The per-tool policy evaluation adds policy decision time to each tool invocation. The evaluation runs in single-digit milliseconds for pattern-based and table-based policy checks. The overhead is small relative to the tool invocation time, which is typically tens or hundreds of milliseconds for a database query and seconds for an external API call. The gateway runs the policy decision in parallel with any non-blocking pre-fetch work, so the marginal latency in production deployments is below five milliseconds per tool invocation.
- What happens when the model invents a tool argument that the user is not authorized to use?

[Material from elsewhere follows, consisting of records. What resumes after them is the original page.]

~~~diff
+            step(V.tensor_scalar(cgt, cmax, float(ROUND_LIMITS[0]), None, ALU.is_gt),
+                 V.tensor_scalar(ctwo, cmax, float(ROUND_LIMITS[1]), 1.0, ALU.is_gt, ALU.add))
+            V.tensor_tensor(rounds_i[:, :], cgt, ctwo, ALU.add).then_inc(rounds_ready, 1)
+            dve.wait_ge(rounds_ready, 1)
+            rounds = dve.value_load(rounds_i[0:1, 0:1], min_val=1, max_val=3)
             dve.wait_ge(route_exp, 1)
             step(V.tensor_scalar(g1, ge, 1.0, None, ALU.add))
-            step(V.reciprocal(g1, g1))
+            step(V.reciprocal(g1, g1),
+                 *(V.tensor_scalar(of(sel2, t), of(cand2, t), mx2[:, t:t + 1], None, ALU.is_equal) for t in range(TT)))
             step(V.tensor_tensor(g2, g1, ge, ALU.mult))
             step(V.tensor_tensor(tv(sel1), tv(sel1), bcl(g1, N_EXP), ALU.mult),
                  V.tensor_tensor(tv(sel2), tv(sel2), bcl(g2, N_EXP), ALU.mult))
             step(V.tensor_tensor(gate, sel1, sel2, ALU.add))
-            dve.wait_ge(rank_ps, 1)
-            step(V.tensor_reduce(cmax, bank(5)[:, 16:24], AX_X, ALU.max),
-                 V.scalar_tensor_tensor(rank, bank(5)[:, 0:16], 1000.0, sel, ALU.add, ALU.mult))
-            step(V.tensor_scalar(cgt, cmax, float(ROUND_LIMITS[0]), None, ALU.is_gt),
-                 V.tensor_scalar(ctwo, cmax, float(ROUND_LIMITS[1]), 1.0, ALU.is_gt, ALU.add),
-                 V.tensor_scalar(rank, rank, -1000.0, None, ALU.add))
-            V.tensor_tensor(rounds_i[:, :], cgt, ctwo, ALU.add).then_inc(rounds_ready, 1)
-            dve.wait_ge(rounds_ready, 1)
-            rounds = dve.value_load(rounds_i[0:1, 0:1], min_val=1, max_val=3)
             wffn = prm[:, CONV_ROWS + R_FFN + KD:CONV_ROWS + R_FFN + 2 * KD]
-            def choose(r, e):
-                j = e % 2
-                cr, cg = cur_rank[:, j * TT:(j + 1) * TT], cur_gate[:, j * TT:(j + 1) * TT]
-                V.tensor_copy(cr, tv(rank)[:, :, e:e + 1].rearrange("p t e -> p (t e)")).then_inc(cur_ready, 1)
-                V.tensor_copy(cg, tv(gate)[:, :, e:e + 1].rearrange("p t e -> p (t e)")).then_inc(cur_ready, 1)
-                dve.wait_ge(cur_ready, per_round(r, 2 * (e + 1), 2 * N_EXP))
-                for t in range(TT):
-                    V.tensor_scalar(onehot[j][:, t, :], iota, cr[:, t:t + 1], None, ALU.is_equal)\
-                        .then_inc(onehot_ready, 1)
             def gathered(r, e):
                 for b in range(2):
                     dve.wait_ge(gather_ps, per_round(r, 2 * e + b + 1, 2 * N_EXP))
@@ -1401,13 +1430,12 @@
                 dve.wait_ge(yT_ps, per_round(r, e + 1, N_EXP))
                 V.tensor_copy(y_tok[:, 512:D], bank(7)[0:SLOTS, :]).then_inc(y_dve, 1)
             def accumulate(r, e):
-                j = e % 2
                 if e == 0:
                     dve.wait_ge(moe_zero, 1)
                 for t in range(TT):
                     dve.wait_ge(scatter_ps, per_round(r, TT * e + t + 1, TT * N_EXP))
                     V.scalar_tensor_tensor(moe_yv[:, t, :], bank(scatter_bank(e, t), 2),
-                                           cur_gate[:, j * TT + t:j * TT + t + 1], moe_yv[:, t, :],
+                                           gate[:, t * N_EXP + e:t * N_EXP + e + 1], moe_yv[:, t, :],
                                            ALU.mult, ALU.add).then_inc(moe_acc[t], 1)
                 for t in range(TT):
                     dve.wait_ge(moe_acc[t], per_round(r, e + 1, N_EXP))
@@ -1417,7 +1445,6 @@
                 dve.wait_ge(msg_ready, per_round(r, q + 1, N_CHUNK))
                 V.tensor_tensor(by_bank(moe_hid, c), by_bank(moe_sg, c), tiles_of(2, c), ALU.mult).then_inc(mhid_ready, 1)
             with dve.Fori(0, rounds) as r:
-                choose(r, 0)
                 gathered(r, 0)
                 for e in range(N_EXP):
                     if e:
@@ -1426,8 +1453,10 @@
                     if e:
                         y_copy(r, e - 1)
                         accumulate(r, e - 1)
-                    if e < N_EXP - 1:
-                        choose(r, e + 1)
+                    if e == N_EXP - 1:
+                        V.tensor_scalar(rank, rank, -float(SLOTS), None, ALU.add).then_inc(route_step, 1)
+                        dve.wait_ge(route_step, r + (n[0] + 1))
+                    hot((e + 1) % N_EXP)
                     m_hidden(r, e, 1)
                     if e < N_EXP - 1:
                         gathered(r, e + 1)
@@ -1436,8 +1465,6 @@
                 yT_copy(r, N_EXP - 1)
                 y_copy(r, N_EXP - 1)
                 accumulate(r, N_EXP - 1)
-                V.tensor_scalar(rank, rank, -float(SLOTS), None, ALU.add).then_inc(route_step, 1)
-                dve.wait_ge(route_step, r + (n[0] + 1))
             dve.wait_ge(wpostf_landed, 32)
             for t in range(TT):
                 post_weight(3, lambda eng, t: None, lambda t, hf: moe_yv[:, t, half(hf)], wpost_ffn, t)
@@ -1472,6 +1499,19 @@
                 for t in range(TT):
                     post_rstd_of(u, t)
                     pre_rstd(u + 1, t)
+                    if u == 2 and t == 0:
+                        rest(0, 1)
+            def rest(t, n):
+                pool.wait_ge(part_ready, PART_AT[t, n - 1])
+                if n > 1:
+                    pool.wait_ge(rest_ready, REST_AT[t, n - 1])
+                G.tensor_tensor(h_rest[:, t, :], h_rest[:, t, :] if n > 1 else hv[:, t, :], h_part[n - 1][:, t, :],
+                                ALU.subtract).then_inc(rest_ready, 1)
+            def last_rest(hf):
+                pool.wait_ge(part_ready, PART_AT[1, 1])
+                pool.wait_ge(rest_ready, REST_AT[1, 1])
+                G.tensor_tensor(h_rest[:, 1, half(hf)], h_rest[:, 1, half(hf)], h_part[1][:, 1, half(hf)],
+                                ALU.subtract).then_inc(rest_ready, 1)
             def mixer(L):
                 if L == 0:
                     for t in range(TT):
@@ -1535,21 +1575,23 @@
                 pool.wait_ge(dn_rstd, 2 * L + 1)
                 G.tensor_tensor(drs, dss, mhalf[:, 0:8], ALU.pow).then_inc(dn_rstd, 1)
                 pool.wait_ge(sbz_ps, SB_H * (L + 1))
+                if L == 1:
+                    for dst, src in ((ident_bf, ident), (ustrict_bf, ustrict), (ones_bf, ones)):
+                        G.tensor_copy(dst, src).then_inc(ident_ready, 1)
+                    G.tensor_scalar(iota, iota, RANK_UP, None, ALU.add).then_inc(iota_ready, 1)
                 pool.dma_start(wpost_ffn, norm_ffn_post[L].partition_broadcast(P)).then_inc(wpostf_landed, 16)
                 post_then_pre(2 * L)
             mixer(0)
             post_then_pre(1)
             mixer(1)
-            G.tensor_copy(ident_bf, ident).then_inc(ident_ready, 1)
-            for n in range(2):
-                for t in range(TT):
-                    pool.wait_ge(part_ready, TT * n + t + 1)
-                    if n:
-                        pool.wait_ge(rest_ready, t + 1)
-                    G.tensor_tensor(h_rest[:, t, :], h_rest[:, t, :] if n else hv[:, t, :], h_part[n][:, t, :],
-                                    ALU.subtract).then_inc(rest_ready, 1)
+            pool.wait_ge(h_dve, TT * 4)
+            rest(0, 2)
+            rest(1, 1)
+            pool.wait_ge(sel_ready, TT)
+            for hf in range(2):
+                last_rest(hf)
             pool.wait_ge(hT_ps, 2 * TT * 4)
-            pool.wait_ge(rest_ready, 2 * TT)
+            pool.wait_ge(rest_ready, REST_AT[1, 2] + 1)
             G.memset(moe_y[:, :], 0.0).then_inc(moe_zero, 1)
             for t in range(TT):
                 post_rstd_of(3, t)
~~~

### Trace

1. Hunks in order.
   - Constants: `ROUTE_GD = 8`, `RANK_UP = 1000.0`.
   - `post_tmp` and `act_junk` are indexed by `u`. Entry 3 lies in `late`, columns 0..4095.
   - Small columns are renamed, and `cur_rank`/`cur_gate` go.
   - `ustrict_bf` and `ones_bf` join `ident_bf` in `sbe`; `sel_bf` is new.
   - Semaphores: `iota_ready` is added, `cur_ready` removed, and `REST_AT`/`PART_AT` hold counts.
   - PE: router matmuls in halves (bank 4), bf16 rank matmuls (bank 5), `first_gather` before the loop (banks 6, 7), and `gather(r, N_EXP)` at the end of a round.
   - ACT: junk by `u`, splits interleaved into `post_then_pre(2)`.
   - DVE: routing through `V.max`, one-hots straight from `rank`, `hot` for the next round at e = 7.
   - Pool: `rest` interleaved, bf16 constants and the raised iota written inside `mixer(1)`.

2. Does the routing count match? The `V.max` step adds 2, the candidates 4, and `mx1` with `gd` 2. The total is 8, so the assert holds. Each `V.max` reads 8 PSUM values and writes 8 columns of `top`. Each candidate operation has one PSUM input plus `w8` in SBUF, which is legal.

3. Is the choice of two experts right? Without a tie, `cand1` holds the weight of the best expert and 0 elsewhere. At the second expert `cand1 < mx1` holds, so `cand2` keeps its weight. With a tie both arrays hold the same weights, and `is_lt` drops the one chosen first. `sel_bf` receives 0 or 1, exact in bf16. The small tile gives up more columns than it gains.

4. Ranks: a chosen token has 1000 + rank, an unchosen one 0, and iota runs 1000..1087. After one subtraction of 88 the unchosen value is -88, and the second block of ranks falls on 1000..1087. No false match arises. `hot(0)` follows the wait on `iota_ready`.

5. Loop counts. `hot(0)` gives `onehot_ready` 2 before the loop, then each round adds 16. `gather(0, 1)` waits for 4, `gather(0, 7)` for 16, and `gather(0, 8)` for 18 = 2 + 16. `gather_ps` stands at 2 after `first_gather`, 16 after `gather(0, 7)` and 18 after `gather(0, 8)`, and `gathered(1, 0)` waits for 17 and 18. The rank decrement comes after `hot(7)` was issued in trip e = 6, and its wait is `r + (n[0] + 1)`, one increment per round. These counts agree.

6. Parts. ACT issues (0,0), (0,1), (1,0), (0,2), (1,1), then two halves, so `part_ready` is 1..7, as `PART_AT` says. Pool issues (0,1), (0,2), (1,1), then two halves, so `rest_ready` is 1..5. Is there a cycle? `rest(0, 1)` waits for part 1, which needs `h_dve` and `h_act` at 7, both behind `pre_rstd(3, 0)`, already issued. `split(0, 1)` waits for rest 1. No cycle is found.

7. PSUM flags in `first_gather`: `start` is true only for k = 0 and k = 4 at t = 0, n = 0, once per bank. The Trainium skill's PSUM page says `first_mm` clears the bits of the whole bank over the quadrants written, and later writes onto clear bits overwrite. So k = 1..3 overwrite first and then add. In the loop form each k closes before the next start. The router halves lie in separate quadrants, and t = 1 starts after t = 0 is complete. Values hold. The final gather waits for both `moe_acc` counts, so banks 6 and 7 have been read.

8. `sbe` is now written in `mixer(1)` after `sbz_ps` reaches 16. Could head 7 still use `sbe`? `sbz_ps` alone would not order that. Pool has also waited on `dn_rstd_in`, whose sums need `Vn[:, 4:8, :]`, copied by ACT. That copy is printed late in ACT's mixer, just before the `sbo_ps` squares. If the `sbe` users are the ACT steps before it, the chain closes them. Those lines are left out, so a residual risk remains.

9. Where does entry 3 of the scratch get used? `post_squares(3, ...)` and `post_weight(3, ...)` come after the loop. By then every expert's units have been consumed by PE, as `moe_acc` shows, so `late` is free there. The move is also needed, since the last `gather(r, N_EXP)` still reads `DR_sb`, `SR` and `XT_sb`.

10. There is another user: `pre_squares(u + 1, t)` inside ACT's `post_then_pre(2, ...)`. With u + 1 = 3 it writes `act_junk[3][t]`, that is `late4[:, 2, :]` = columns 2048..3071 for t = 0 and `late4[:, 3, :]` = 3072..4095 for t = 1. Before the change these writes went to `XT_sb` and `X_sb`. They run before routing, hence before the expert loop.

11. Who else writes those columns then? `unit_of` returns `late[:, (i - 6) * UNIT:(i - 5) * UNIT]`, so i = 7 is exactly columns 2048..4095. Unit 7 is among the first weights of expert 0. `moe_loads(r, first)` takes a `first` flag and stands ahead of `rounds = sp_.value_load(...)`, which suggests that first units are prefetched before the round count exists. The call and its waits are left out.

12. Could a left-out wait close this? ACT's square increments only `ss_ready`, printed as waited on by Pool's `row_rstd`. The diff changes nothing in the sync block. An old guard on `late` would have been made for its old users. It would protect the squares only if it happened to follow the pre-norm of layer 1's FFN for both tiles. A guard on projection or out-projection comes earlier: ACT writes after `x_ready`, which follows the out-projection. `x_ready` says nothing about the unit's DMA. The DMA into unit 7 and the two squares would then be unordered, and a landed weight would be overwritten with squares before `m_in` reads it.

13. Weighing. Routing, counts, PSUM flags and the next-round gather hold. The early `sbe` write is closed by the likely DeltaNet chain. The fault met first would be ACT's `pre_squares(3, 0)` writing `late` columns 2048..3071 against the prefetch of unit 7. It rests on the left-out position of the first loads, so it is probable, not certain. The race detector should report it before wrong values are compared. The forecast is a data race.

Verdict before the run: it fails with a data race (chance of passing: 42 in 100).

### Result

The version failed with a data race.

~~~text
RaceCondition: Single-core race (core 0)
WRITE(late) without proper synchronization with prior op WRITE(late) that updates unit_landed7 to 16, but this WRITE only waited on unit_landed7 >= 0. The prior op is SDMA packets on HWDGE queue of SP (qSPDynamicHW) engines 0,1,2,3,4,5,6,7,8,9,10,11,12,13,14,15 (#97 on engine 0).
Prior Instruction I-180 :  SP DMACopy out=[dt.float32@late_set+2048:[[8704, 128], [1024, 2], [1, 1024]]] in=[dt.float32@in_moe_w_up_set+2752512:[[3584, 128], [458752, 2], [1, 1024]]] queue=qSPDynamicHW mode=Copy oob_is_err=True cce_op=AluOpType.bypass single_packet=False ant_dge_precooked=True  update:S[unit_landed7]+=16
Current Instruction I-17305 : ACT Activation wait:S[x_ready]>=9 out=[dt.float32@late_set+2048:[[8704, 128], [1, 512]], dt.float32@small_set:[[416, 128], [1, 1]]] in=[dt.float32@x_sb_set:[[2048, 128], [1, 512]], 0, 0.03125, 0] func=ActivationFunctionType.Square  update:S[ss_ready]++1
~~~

The argument constraint policy fires at inspection point two. A
send_email(to=ceo@company.com)invocation from a support tier-1 user whose permitted recipients do not include the CEO produces a deny decision before the application executes the tool. The model receives a tool_result describing the policy denial, and the model adjusts its next turn accordingly. The application never executes the unauthorized tool. The audit record captures the attempt.- How do you handle tools that call other LLMs?
A tool that itself calls an LLM is a recursive case. The outer LLM emits a tool_use block, the application executes the tool by calling another LLM, and the inner LLM call goes through the gateway the same way as any other LLM call. The audit trail nests the inner call inside the outer one through the request_id chain. The policy applies at each layer. A deployment that uses multi-model orchestration with policy enforcement at every layer produces an audit trail that reconstructs the full call graph.
- Does the tool-use record carry enough information for EU AI Act Article 12?
The Article 12 record is required to be detailed enough to reconstruct the AI system's decisions. A tool-use sequence is part of the decision. A record that captures the LLM request, the tool invocations the model asked for, the policy decisions, the tool results with classification, and the final outcome satisfies the reconstruction requirement. The identity context, the policy version, and the tamper-evident signature complete the record shape Article 12 expects.